Only the lines below, from the one with "- *A net gain" through the one with "About 26 of", are to be written out, exactly.
===== Given records
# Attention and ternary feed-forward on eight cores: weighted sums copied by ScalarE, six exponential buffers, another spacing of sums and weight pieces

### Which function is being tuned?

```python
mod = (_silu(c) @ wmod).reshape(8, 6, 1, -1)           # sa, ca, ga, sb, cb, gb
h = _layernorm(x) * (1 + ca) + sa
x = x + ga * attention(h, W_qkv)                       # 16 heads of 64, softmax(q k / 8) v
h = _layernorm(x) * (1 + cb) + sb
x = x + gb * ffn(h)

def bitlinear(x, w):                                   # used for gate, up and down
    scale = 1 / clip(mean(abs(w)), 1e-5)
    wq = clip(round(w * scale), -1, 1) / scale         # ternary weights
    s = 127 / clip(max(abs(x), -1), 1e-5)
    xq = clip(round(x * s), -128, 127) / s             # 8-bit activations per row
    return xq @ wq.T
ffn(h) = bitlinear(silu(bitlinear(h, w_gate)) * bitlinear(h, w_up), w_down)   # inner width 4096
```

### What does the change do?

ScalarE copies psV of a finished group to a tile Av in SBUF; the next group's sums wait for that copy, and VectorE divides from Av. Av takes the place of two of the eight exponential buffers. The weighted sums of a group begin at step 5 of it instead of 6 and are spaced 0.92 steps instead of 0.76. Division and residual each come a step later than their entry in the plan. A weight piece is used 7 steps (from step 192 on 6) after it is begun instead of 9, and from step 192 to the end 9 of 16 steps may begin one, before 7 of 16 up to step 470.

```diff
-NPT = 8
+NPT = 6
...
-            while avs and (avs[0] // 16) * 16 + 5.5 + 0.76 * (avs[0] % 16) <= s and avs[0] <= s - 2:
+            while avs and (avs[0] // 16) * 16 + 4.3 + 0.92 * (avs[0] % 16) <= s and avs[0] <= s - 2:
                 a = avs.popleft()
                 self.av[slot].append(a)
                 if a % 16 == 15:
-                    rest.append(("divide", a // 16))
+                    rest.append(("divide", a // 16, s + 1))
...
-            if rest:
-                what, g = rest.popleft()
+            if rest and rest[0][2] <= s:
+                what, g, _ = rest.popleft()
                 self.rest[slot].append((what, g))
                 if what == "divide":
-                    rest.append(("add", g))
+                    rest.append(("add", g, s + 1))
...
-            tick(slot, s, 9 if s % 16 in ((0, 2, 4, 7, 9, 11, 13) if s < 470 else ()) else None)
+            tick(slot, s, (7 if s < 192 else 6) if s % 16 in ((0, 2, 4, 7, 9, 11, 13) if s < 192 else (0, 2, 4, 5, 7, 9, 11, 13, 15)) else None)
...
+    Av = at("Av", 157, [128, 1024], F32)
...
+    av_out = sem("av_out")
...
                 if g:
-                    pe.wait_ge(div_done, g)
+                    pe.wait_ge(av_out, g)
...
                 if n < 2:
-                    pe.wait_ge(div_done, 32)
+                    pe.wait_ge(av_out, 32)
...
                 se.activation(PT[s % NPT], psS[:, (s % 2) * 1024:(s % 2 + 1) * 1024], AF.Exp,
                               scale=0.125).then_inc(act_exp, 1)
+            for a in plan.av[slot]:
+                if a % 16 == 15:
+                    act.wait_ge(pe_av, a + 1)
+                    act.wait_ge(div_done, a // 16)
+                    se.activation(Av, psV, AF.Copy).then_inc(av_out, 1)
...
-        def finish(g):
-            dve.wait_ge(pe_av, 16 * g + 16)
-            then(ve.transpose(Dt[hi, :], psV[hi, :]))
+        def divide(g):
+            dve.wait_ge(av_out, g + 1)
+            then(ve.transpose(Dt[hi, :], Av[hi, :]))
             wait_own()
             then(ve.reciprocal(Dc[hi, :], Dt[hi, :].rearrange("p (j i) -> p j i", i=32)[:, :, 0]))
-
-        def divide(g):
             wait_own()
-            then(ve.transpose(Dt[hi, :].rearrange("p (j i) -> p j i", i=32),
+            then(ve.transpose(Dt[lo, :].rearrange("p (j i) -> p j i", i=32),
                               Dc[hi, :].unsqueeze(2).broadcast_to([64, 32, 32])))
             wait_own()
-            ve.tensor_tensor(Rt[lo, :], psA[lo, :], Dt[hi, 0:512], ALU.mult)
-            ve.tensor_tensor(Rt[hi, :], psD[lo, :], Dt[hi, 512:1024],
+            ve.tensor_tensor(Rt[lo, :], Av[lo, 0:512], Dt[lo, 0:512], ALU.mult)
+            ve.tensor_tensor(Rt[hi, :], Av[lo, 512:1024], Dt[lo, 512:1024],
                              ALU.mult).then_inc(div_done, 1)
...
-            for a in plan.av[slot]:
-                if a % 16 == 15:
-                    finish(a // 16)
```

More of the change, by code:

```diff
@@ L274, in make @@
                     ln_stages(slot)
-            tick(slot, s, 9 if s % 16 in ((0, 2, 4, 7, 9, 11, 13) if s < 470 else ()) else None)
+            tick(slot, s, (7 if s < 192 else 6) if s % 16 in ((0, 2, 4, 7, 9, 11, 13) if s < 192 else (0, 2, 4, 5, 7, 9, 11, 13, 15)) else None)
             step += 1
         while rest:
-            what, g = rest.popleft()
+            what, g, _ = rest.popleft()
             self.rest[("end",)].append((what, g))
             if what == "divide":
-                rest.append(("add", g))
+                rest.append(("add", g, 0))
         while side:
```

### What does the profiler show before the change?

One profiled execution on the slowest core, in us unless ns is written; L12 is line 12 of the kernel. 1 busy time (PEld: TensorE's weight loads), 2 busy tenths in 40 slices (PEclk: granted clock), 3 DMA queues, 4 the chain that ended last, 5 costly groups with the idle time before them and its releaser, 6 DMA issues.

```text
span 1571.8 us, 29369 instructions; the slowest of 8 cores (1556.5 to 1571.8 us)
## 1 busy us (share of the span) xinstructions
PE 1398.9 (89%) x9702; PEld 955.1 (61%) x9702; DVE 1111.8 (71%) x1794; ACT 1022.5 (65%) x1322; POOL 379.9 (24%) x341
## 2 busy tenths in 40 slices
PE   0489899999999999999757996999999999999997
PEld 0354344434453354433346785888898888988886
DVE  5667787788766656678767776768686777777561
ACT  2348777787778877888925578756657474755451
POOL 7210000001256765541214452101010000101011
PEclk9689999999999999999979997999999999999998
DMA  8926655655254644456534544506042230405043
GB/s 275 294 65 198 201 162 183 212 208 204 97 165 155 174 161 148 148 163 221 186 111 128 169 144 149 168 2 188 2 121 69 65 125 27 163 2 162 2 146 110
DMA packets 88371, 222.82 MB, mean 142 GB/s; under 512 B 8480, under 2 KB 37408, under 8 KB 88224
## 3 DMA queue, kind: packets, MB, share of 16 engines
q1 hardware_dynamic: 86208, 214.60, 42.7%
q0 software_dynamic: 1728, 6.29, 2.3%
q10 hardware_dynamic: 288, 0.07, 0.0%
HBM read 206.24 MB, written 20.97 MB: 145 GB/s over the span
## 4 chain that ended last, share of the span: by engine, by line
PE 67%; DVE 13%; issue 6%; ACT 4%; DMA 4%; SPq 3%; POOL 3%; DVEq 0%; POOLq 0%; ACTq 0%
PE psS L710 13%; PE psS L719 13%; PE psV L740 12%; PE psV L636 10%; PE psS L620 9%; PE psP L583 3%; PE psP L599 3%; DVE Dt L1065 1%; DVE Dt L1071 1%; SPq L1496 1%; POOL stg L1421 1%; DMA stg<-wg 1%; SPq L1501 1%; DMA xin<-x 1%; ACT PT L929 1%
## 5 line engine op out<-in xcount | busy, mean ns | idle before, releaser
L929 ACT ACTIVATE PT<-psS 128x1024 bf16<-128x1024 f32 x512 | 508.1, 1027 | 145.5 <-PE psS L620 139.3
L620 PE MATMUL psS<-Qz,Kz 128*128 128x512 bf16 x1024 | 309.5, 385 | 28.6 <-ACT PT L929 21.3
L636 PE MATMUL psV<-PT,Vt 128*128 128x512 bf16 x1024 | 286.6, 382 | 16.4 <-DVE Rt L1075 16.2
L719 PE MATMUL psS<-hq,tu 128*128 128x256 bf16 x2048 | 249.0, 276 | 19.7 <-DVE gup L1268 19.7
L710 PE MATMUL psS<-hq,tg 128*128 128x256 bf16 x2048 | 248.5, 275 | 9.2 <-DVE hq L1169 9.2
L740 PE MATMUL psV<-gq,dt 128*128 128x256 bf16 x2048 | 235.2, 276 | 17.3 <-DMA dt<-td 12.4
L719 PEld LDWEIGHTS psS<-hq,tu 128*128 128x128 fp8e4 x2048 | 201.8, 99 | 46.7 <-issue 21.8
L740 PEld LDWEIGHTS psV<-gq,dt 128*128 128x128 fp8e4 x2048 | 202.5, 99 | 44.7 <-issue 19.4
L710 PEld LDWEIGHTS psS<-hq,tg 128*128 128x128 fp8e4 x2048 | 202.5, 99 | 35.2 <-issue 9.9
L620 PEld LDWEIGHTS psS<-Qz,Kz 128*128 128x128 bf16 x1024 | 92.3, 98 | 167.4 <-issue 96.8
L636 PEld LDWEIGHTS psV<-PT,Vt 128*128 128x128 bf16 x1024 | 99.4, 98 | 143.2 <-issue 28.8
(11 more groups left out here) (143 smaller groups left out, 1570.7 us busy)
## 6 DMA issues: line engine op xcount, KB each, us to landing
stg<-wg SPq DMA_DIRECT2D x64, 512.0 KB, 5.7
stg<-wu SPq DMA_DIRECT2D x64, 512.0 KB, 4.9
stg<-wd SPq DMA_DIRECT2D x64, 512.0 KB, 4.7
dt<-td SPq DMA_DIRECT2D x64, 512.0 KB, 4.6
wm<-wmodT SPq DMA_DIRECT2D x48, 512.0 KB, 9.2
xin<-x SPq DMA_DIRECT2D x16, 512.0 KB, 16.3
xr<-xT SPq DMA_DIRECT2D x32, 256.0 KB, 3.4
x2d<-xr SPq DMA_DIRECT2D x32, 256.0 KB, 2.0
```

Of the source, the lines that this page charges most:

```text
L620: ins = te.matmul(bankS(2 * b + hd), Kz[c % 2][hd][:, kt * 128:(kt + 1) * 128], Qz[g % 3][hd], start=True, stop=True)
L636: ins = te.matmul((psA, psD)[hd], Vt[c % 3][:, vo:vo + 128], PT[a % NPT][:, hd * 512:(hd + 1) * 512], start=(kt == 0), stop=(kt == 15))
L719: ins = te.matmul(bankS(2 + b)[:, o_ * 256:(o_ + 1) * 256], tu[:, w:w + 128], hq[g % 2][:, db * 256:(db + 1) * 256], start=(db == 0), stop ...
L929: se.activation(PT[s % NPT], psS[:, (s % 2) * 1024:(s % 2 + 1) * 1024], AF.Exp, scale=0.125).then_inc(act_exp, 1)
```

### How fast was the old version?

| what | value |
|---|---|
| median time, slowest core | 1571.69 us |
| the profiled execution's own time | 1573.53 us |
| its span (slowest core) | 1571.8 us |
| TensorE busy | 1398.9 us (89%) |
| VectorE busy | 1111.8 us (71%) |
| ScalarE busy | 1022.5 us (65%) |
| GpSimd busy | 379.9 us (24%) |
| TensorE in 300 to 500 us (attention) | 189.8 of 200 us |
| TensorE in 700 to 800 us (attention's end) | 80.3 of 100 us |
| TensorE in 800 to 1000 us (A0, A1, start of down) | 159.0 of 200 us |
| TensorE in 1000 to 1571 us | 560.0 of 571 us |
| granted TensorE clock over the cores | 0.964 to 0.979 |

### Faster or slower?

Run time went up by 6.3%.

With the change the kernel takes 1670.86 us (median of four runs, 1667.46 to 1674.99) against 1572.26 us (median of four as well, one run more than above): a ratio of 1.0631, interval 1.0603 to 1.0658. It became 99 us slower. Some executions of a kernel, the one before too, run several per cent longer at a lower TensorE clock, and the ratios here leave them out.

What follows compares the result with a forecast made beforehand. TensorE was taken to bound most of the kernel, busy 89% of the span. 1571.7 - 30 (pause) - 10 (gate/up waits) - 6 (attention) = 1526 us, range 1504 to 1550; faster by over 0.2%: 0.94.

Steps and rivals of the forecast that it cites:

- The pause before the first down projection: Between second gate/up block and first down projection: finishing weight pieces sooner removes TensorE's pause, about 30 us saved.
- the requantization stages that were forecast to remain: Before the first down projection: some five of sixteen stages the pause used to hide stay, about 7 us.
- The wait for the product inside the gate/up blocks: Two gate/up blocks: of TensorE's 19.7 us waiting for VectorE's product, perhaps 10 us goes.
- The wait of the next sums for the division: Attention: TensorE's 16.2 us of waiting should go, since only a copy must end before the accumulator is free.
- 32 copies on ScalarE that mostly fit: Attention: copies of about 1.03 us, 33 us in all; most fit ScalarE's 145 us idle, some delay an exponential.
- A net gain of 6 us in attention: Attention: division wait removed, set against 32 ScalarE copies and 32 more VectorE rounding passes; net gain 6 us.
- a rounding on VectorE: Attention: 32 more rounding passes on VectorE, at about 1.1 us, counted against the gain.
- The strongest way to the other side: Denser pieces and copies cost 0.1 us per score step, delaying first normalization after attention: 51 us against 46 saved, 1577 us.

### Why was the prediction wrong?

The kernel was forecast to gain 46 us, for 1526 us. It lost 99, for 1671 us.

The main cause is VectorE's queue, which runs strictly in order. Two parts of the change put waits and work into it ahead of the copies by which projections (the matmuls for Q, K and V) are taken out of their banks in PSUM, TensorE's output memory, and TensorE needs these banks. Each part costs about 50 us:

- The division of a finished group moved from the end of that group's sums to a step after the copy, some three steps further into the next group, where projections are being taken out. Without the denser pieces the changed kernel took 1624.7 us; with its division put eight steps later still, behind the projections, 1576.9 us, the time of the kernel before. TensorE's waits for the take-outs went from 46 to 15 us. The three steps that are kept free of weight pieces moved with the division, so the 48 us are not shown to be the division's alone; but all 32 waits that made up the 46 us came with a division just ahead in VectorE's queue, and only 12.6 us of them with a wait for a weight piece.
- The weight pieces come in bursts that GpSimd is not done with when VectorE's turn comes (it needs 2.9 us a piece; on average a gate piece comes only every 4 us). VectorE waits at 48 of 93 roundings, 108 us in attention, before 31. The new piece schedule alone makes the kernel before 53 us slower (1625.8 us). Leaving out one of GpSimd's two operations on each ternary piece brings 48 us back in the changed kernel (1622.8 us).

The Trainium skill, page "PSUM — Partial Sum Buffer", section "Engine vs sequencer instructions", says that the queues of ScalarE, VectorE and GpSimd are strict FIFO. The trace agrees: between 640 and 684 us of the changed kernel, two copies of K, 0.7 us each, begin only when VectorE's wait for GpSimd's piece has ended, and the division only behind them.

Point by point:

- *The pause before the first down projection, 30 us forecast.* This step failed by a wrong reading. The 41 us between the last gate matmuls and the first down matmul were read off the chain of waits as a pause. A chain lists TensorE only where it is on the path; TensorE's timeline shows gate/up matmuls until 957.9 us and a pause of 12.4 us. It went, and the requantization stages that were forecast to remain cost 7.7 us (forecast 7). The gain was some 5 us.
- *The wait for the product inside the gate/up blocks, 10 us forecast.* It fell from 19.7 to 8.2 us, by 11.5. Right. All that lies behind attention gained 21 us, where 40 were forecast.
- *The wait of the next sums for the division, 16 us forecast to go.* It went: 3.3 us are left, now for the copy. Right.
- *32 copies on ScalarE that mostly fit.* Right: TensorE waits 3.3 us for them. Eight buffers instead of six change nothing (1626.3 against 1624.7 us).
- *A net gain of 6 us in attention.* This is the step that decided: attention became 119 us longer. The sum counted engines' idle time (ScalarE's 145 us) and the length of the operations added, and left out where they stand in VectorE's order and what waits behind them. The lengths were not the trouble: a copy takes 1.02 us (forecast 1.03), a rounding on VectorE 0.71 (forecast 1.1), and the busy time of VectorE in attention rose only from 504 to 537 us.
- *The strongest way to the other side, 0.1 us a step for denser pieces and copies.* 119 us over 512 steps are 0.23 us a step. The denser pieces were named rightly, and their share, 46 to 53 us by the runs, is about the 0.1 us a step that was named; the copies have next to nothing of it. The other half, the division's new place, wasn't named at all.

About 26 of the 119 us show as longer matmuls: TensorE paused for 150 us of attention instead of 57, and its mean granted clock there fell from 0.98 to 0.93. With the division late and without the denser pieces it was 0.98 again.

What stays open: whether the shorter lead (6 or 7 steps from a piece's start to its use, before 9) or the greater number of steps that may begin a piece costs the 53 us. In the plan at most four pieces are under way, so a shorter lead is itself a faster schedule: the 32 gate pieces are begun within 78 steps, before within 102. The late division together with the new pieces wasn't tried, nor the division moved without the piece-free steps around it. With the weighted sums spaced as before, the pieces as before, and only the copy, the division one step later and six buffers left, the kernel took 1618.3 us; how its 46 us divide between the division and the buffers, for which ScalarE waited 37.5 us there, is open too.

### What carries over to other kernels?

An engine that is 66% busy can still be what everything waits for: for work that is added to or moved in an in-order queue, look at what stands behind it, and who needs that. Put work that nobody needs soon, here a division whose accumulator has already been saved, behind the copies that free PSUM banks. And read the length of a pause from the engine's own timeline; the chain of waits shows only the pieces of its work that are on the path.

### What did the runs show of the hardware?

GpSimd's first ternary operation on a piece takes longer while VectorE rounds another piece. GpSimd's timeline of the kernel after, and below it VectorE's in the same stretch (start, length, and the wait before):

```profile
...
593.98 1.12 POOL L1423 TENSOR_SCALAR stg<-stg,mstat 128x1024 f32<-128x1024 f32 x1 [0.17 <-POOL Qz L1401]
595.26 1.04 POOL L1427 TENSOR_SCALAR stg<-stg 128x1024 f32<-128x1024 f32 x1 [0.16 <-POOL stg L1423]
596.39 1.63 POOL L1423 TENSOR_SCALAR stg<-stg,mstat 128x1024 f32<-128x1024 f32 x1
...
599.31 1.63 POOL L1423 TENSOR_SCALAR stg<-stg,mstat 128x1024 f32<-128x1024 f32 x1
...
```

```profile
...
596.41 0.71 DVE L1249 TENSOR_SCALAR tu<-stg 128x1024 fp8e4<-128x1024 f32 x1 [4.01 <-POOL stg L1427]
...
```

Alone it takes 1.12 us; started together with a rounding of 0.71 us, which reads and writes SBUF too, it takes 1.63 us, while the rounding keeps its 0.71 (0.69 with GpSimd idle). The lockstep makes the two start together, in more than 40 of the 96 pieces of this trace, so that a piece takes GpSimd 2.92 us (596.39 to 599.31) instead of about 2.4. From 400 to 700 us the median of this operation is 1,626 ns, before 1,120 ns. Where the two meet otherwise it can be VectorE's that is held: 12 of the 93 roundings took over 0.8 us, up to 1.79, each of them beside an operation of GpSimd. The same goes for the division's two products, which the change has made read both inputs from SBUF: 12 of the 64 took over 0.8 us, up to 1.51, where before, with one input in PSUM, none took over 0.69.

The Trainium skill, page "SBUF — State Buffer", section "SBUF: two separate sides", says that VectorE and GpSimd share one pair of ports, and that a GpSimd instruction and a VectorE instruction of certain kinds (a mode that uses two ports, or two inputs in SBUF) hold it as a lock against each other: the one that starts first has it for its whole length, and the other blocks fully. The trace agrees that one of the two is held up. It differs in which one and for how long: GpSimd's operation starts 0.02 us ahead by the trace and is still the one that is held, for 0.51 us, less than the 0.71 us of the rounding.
==========
◆ Task output:
- *A net gain of 6 us in attention.* This is the step that decided: attention became 119 us longer. The sum counted engines' idle time (ScalarE's 145 us) and the length of the operations added, and left out where they stand in VectorE's order and what waits behind them. The lengths were not the trouble: a copy takes 1.02 us (forecast 1.03), a rounding on VectorE 0.71 (forecast 1.1), and the busy time of VectorE in attention rose only from 504 to 537 us.
- *The strongest way to the other side, 0.1 us a step for denser pieces and copies.* 119 us over 512 steps are 0.23 us a step. The denser pieces were named rightly, and their share, 46 to 53 us by the runs, is about the 0.1 us a step that was named; the copies have next to nothing of it. The other half, the division's new place, wasn't named at all.

About 26 of the 119 us show as longer matmuls: TensorE paused for 150 us of attention instead of 57, and its mean granted clock there fell from 0.98 to 0.93. With the division late and without the denser pieces it was 0.98 again.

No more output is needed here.